Neuer Tag, neues Glück?
Denkste!
Wir wachten auf und es regnete in Strömen, das Zelt war an den Nähten nicht ganz dicht und bei jeder Windböe drückte es das Wasser herein. Mein rechter Schuh war nass.
Trotzdem wolten wir optimistisch bleiben. Nach einem feuchten Frühstück schnappten wir uns die Schirme und beschlossen Wattwandern zu gehen.
Na ja, ich kannte das Watt ja schon vorher und da ich nicht unbedingt auf das glitschig, schleimige Gefühl zwischen den Zehen stehe, blieb ich lieber oben auf dem Asphalt.
Zu unserem größten Erstaunen hörte es dann auch mal auf zu regnen und wir konnten noch schnell den fälligen Einkauf erledigen.
Wären wir mal lieber im Laden geblieben.
Auf dem Rückweg, der uns irgendwie viel länger vorkam, als der Hinweg, holte uns ein Gewitter ein.
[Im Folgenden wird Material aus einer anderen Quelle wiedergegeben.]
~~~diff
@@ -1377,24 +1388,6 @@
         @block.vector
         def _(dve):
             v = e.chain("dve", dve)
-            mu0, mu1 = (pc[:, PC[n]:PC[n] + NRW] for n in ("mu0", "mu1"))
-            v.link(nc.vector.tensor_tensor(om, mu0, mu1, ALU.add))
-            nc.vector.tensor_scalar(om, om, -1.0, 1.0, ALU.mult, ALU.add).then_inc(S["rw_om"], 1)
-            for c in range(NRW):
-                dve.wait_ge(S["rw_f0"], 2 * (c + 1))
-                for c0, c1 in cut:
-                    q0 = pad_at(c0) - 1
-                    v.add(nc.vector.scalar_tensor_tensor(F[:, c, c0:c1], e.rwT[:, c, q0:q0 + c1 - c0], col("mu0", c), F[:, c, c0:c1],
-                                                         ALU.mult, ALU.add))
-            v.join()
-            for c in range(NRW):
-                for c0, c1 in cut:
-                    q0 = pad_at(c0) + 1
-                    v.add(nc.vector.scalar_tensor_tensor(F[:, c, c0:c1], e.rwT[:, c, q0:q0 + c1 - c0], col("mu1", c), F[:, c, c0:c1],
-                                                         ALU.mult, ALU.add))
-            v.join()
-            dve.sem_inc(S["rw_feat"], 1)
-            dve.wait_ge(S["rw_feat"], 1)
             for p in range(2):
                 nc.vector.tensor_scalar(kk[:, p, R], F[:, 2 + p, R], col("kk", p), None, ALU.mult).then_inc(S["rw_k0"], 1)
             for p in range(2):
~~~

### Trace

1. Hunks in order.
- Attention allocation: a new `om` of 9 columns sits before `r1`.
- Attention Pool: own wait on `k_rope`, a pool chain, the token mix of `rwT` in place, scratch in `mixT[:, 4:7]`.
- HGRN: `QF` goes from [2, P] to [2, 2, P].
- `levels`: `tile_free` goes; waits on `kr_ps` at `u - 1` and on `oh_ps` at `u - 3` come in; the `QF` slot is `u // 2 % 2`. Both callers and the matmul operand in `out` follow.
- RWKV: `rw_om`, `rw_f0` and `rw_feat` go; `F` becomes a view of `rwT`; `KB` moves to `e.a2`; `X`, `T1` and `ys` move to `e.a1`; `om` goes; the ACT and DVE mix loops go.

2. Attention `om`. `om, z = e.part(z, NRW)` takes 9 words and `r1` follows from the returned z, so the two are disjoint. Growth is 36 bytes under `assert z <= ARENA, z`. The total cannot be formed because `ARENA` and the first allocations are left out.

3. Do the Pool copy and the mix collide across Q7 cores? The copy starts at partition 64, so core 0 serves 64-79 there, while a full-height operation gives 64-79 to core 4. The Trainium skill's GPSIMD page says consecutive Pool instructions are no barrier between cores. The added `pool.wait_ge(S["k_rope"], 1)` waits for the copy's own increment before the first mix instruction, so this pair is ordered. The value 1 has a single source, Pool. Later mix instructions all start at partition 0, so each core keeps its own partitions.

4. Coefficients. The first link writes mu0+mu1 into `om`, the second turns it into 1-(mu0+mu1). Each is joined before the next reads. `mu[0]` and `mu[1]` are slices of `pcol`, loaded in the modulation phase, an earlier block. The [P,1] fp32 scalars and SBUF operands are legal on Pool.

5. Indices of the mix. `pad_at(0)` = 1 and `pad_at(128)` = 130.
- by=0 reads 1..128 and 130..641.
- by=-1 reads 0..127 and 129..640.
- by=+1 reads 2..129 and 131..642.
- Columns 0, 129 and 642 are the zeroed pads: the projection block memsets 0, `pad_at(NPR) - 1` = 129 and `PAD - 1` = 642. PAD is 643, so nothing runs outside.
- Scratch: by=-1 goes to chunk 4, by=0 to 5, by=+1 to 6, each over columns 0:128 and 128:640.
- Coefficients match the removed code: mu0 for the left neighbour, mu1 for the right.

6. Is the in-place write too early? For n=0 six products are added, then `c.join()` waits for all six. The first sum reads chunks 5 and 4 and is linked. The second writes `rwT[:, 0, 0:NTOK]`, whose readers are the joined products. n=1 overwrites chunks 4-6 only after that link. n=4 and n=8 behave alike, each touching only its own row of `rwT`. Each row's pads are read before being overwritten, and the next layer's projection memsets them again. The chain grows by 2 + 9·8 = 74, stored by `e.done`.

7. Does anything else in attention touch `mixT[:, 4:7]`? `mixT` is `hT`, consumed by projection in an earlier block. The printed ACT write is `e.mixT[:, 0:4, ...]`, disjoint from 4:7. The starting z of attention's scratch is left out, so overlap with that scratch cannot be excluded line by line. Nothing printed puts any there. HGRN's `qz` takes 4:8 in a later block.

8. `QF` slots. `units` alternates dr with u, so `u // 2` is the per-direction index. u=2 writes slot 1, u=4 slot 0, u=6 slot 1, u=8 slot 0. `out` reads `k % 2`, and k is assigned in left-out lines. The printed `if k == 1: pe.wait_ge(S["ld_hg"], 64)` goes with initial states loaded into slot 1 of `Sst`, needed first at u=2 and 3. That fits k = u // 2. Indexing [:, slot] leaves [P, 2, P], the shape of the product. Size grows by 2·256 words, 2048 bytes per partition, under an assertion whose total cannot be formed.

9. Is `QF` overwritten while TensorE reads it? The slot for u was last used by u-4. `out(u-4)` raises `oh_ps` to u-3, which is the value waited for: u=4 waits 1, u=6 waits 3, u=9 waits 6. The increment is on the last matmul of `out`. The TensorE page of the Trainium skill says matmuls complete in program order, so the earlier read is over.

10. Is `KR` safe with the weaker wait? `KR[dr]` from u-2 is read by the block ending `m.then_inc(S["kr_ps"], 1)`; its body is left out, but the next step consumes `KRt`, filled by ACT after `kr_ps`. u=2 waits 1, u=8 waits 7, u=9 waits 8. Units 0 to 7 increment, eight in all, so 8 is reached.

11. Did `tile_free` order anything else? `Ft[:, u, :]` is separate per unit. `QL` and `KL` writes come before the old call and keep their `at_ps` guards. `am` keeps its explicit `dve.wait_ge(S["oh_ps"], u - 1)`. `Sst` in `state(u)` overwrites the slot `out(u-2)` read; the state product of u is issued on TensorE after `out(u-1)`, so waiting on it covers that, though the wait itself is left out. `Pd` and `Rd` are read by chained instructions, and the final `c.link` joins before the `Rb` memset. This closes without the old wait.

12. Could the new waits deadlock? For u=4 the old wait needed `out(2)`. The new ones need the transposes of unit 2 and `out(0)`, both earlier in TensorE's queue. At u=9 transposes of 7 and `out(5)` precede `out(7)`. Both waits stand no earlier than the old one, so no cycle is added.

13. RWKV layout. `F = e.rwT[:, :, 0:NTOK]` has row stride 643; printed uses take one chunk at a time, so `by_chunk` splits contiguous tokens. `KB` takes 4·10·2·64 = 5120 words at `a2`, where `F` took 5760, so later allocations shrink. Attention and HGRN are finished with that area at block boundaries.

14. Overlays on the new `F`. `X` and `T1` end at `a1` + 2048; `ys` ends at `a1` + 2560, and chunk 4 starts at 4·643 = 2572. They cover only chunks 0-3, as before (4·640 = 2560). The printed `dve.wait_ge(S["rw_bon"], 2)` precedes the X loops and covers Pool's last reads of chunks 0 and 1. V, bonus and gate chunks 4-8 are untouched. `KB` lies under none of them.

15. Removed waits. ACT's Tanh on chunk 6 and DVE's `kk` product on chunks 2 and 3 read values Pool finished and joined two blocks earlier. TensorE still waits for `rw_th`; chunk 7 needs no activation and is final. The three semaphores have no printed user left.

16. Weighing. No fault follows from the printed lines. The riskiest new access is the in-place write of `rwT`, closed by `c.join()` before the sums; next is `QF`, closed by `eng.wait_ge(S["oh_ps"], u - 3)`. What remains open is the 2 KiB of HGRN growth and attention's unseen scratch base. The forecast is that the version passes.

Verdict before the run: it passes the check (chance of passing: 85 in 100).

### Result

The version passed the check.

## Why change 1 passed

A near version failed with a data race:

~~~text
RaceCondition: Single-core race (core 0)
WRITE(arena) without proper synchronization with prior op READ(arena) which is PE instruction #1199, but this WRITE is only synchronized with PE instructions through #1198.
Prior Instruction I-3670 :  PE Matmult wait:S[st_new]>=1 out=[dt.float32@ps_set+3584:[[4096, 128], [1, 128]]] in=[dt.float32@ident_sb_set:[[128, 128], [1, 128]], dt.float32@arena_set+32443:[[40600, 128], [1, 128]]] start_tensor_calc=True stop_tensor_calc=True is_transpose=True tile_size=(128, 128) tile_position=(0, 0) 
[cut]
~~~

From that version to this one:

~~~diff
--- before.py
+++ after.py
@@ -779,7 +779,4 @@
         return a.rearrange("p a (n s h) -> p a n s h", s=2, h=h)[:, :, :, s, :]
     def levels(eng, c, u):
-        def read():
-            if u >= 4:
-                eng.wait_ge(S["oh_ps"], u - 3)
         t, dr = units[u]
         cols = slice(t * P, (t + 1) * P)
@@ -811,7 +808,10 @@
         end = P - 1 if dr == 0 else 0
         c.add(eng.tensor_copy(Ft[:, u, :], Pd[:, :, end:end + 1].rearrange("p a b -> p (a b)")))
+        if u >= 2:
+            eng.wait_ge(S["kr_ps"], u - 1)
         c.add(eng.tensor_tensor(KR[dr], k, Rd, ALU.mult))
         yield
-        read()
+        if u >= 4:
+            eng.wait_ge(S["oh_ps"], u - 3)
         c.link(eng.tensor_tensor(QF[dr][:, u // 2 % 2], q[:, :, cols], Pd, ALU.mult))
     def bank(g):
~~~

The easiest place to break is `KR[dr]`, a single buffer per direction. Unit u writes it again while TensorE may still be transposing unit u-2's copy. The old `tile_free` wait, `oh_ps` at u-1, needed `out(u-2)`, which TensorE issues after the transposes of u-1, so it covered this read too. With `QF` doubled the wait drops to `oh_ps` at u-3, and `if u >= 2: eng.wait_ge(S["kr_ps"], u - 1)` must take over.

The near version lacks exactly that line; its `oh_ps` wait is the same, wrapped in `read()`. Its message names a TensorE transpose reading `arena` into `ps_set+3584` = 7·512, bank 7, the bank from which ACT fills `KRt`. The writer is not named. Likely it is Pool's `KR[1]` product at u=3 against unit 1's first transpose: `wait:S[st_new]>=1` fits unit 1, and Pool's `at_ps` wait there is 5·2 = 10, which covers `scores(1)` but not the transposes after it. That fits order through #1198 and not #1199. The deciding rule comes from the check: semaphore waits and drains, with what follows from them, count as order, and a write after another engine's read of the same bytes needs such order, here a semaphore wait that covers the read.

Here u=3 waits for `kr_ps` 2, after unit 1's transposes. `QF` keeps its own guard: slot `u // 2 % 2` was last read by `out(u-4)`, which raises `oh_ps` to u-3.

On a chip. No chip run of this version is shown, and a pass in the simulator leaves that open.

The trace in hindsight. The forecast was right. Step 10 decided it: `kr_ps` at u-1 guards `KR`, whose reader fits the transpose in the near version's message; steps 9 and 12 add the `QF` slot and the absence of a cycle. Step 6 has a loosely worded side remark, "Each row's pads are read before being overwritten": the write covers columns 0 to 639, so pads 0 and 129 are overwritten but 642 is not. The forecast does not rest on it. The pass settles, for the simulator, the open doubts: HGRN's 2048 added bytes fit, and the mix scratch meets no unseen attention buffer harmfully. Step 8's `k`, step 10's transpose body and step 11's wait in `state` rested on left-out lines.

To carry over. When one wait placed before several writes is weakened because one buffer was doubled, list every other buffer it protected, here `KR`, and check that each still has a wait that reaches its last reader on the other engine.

Und was für eins!
Trotz Regenschirme und Regenjacken waren wir hinterher komplett durchweicht. Meine Schuhe (mein einziges Paar!) machten schon lustige Geräusche bei jedem Schritt.
Fazit. Norddeich.
Es war kalt und nass und kalt und nass und kalt und nass und…ach ja, am Abend gab es einen schönen Sonnenuntergang.
Trotzdem waren wir alle erleichtert, als wir schließlich wieder alles ins Auto packen und endgültig in die Niederlande reisen konnten.